» **Your task**: Take the material below and output exactly the run of lines from the one containing "When work moves" down to the one containing "of the hardware.**", with both included.

» **Raw data**:
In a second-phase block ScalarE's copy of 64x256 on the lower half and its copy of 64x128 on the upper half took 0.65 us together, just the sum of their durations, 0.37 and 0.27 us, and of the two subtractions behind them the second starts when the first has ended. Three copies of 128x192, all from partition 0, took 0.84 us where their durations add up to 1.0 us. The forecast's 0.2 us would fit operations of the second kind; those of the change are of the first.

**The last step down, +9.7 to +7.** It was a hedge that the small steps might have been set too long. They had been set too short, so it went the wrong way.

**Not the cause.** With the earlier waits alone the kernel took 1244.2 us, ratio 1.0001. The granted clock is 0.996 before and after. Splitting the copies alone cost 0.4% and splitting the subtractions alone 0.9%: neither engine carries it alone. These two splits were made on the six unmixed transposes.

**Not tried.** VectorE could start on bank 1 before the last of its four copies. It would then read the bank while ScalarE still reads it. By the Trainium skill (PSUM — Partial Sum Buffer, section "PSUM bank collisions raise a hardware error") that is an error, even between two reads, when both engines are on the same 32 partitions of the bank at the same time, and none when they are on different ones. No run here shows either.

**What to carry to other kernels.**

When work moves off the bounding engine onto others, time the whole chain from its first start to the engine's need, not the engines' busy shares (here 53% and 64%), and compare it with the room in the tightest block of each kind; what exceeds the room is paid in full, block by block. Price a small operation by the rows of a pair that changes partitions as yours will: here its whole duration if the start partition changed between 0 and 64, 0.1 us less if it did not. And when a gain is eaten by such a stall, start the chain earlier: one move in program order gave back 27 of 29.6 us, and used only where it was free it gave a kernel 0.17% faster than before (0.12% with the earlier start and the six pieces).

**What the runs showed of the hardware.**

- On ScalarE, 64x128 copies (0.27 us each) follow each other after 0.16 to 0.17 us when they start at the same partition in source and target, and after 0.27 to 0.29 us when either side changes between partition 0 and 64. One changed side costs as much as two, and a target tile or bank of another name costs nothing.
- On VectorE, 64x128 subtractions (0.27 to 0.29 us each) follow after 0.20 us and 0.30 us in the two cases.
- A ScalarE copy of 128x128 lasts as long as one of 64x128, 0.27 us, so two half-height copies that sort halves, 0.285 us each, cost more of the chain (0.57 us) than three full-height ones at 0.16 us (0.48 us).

» **Answer to this problem**:
When work moves off the bounding engine onto others, time the whole chain from its first start to the engine's need, not the engines' busy shares (here 53% and 64%), and compare it with the room in the tightest block of each kind; what exceeds the room is paid in full, block by block. Price a small operation by the rows of a pair that changes partitions as yours will: here its whole duration if the start partition changed between 0 and 64, 0.1 us less if it did not. And when a gain is eaten by such a stall, start the chain earlier: one move in program order gave back 27 of 29.6 us, and used only where it was free it gave a kernel 0.17% faster than before (0.12% with the earlier start and the six pieces).

**What the runs showed of the hardware.**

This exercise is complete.